Dispatching values to handlers, as in std.concurrency

Idan Arye GenericNPC at gmail.com
Mon May 6 23:19:23 PDT 2013


On Tuesday, 7 May 2013 at 00:15:06 UTC, Luís Marques wrote:
> On Monday, 6 May 2013 at 23:53:51 UTC, Idan Arye wrote:
>> If the type handlers are your own classes, then you can let 
>> them check it. Have a method in the handlers that check if an 
>> object can be handled by that handler, and use it on each 
>> handler until you find one that fits.
>
> I don't understand. Imagine I have:
>
>     class X
>     {
>         void handleFoo(Foo msg) { ... }
>
>         void handleBar(Bar msg) { ... }
>     }
>
> I want to register an instance of X to receive messages of type 
> Foo (or subclass) and messages of type Bar (or subclass) in the 
> respective handler methods. Where are you proposing for your 
> check to be implemented?

I assume that `typeHandler` in your original code is *not* of 
type `X` - since it has a single `handler` method while `X` has 
two, with different names. That means that at some point, you had 
to create it - let's assume it's type is called `TypeHandler`. 
There is either a global function, static method, or constructor 
where you create a `TypeHandler` and pass to it the delegate you 
want to register.

Now, if that function/method/constructor is templated - than you 
already have at compile time the type you want to handle, so you 
can prepare the check there(anon function?)

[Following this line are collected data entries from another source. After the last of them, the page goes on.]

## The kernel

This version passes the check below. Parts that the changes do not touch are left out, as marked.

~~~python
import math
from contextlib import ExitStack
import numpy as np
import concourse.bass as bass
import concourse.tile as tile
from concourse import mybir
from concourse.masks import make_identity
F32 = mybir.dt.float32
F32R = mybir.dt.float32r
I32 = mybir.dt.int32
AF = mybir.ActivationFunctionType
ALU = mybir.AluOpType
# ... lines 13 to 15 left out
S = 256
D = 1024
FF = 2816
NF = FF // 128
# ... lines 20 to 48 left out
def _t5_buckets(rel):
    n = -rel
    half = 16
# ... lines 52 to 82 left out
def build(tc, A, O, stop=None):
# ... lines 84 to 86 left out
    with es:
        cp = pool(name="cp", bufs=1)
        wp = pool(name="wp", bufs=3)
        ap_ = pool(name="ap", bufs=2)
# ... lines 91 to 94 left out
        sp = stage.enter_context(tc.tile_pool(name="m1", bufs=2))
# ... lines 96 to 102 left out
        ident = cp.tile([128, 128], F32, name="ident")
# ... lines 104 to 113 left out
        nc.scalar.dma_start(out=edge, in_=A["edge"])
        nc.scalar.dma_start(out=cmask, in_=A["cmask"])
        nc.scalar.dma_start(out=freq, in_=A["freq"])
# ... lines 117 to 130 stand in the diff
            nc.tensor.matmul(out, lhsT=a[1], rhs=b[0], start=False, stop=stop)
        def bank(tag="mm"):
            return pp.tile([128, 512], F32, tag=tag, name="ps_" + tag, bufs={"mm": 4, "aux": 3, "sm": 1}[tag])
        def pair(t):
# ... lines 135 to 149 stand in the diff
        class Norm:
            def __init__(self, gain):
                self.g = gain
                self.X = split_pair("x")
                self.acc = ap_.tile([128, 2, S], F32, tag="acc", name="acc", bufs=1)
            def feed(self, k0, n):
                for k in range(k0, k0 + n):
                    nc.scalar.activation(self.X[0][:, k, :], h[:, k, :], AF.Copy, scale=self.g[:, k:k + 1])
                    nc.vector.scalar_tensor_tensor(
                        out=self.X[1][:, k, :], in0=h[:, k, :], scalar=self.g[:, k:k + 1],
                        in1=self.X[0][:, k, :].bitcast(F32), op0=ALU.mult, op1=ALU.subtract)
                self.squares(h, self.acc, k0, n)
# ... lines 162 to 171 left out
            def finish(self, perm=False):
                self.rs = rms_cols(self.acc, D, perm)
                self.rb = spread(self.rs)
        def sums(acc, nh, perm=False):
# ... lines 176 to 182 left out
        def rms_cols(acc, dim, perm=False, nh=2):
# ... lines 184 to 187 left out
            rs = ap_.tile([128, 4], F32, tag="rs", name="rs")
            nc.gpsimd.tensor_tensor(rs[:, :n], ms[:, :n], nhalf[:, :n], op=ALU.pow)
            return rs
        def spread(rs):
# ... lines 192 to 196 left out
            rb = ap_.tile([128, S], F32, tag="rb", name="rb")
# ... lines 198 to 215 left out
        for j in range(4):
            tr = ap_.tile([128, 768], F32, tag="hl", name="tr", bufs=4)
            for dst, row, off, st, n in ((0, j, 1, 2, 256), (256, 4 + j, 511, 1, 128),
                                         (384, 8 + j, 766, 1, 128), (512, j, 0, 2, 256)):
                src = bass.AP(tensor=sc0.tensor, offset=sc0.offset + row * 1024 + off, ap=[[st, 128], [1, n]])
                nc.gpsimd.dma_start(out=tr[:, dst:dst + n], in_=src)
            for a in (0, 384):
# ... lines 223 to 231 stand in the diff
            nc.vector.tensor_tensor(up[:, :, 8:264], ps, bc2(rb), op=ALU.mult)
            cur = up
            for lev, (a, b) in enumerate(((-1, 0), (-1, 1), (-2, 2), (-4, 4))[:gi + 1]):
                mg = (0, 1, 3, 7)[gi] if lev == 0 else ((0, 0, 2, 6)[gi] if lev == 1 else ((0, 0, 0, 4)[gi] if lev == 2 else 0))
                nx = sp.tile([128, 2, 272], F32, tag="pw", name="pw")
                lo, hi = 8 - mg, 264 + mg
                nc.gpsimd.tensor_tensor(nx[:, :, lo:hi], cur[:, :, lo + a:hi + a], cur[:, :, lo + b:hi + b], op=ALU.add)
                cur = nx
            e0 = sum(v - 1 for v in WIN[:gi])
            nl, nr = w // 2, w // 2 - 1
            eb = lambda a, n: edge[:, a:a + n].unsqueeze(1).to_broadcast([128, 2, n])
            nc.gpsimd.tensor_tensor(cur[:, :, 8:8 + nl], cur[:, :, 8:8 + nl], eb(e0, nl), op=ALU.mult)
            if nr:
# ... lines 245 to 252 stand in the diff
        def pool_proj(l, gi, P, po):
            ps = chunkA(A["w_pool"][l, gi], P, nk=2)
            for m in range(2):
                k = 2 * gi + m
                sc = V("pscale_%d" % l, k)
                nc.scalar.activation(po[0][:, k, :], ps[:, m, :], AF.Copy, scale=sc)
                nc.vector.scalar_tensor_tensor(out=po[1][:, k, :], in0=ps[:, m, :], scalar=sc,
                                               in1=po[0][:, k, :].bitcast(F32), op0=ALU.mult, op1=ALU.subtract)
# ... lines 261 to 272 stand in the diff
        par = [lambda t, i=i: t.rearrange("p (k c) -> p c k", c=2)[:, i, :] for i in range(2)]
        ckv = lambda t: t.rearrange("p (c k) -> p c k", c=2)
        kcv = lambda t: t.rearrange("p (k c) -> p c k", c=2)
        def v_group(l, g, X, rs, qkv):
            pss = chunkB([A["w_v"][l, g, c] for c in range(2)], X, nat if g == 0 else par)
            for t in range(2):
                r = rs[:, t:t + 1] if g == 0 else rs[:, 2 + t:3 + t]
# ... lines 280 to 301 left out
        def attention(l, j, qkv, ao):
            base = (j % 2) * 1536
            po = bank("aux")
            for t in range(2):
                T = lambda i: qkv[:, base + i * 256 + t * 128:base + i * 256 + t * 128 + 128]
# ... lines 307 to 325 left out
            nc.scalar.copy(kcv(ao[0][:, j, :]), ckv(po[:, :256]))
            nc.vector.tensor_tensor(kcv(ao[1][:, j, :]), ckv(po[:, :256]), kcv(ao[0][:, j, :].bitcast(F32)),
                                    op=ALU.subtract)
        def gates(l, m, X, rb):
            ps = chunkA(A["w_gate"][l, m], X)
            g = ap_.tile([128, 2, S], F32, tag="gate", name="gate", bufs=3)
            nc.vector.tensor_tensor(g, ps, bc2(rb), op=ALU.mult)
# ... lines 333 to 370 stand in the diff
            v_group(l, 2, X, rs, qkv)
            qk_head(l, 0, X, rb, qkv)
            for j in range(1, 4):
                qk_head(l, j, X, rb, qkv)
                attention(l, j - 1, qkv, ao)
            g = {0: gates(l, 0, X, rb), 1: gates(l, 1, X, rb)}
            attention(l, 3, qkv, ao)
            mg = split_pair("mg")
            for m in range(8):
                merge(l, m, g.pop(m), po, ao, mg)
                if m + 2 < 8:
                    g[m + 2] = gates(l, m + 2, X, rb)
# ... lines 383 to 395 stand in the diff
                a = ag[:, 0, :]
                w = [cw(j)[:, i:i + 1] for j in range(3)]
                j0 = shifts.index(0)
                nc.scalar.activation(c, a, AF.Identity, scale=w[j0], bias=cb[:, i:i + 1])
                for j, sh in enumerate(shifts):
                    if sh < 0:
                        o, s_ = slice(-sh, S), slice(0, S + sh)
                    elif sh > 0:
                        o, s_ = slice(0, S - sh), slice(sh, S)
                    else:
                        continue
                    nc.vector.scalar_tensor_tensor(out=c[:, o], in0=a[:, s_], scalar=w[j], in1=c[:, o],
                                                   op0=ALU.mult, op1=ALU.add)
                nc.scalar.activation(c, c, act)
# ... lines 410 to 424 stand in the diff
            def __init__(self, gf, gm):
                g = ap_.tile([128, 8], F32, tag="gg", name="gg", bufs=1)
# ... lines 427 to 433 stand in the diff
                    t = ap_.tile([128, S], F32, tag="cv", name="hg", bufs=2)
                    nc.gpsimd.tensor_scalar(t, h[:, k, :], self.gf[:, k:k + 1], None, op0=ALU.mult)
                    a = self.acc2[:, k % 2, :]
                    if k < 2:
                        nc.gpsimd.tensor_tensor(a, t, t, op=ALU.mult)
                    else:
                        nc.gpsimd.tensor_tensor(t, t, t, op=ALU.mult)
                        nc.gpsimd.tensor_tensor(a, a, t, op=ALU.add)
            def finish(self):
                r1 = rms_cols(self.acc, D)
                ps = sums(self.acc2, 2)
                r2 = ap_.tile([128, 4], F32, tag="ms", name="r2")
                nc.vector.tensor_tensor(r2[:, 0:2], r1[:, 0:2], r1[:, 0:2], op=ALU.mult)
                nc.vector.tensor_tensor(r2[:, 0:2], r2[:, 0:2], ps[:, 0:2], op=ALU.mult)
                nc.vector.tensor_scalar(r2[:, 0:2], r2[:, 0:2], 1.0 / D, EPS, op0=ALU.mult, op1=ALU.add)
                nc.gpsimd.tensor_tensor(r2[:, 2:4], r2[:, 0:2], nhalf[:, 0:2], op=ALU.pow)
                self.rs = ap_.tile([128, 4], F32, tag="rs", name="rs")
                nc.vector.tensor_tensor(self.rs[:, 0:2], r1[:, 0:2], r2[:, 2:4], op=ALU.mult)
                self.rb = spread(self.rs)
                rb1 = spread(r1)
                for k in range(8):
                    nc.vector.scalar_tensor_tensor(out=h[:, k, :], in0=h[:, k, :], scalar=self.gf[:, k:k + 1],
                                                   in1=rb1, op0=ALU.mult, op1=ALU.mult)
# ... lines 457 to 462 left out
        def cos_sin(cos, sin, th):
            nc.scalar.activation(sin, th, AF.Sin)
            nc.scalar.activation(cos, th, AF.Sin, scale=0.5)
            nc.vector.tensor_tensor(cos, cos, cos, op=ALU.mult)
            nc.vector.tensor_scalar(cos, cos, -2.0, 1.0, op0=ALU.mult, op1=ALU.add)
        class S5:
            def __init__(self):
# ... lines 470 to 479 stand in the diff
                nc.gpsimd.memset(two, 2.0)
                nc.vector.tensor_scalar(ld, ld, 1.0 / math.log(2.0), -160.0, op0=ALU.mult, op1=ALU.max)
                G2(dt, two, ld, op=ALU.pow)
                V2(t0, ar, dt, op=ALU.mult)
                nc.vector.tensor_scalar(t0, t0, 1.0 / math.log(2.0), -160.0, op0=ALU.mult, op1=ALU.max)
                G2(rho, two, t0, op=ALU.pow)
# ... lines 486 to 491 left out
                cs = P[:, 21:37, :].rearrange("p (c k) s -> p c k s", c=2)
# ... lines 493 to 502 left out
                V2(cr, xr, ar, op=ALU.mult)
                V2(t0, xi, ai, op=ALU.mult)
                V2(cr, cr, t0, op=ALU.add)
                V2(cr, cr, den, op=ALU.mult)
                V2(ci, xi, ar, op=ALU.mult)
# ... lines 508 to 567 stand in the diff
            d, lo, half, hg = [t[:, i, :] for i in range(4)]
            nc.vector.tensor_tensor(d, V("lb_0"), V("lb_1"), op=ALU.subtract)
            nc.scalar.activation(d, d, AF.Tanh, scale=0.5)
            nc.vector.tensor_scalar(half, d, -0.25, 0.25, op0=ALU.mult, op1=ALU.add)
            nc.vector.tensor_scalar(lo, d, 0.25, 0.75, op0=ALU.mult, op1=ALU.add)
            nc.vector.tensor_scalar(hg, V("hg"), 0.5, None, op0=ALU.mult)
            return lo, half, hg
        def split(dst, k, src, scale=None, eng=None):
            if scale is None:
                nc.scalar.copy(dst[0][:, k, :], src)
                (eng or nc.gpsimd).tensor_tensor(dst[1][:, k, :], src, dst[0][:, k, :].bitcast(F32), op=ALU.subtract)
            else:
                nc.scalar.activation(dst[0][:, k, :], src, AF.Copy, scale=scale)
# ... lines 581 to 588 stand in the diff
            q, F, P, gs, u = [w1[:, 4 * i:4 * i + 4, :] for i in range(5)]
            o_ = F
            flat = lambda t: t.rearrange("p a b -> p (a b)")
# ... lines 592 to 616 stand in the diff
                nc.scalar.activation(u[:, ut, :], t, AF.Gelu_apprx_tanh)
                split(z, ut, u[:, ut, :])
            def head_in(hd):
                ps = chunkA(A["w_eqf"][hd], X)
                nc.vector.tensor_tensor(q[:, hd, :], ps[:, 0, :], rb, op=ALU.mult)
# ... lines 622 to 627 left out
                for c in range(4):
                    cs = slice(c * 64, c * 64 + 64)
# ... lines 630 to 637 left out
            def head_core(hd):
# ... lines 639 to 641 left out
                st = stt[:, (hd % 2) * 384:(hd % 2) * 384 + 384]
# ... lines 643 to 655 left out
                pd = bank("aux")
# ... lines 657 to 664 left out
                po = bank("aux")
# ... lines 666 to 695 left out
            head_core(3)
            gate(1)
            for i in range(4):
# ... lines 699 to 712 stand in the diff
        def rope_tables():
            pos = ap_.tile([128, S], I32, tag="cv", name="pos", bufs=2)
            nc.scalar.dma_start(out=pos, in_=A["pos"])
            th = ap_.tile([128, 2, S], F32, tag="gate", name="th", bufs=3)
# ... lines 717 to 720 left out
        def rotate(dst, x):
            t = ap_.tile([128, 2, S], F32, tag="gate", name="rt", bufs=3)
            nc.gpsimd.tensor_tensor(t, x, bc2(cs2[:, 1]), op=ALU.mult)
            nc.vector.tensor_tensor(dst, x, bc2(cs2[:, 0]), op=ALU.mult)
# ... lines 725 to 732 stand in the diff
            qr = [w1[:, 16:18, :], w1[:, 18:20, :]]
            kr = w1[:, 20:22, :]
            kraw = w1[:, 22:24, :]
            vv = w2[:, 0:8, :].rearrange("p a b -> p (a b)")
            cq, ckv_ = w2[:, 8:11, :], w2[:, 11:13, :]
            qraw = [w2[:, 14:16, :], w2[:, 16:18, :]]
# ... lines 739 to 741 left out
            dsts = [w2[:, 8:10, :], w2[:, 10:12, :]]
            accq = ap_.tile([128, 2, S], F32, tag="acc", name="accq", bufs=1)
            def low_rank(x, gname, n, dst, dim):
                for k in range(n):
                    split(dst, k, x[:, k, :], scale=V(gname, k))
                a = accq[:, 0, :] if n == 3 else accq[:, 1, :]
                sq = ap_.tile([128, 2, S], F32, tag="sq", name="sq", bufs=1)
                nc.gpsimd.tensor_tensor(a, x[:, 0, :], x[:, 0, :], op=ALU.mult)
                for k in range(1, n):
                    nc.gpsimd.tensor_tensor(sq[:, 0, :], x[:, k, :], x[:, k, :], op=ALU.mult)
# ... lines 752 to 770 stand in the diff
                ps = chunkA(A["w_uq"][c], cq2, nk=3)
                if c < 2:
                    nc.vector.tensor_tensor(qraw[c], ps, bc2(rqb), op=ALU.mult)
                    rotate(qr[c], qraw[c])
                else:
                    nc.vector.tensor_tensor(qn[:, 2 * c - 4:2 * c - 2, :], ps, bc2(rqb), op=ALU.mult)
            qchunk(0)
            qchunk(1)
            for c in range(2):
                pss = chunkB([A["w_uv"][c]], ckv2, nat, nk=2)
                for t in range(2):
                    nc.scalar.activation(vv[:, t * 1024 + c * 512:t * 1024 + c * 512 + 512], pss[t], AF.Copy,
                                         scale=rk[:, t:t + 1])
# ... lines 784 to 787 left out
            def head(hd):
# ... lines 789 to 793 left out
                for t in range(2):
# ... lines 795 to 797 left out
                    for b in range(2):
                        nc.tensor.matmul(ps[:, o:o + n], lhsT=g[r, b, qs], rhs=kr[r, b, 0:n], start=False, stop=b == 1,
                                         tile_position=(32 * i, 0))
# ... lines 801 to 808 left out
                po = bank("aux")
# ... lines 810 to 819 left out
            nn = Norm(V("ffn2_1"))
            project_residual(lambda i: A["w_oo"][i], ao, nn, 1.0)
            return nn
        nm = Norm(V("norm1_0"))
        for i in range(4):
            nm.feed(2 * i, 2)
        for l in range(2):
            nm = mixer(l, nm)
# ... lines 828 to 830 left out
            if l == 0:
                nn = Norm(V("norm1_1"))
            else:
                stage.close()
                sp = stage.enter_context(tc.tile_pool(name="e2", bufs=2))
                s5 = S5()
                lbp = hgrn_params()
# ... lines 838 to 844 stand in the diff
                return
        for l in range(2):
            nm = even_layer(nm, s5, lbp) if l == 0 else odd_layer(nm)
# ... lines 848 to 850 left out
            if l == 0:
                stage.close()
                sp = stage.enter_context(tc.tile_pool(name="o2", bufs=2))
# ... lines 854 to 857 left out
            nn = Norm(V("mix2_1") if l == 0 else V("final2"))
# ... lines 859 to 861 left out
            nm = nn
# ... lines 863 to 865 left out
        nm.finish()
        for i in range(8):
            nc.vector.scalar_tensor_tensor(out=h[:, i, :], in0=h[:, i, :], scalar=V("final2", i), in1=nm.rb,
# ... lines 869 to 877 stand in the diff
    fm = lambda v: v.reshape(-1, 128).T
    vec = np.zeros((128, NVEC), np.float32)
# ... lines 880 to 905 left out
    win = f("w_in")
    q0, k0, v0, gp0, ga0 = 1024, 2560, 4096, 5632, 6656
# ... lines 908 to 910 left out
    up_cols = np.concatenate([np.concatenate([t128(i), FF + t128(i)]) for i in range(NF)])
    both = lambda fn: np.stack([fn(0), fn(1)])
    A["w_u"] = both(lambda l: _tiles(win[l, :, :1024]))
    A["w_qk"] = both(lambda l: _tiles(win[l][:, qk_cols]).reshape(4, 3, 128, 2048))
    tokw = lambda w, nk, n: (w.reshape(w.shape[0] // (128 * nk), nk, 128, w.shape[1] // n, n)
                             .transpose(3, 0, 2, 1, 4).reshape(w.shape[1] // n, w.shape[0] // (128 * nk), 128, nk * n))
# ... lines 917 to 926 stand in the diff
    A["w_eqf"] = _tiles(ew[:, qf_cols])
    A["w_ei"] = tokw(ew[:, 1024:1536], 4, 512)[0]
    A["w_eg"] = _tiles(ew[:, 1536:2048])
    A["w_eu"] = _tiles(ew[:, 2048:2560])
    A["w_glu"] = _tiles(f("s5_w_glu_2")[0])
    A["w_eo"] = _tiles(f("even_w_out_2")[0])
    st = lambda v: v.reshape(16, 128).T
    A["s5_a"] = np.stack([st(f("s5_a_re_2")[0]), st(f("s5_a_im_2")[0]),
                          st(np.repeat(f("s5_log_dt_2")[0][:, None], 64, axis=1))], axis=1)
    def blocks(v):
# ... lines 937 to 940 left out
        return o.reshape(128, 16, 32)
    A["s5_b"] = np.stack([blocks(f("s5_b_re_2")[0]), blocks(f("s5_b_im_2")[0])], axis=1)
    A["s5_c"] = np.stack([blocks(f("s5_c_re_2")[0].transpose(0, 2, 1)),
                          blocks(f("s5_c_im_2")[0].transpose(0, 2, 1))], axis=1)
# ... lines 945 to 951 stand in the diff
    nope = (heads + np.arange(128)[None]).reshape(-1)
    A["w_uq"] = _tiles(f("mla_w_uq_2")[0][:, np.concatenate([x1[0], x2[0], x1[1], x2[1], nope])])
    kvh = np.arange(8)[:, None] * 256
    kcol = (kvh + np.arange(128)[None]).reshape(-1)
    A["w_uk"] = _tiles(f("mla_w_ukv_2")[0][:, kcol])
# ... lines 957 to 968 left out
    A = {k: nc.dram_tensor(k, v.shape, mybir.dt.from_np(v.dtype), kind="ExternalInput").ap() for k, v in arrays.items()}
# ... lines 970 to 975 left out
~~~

If it's not templated - make it templated! You don't have to make 
the entire `TypeHanler` templated, just the method that creates 
it. There, you can create an anonymous function that receives 
`Object` and returns `bool` and all it does is check for type, 
and you can have a field in `TypeHandler` that keeps that 
function and uses it to check if it can handle a certain type.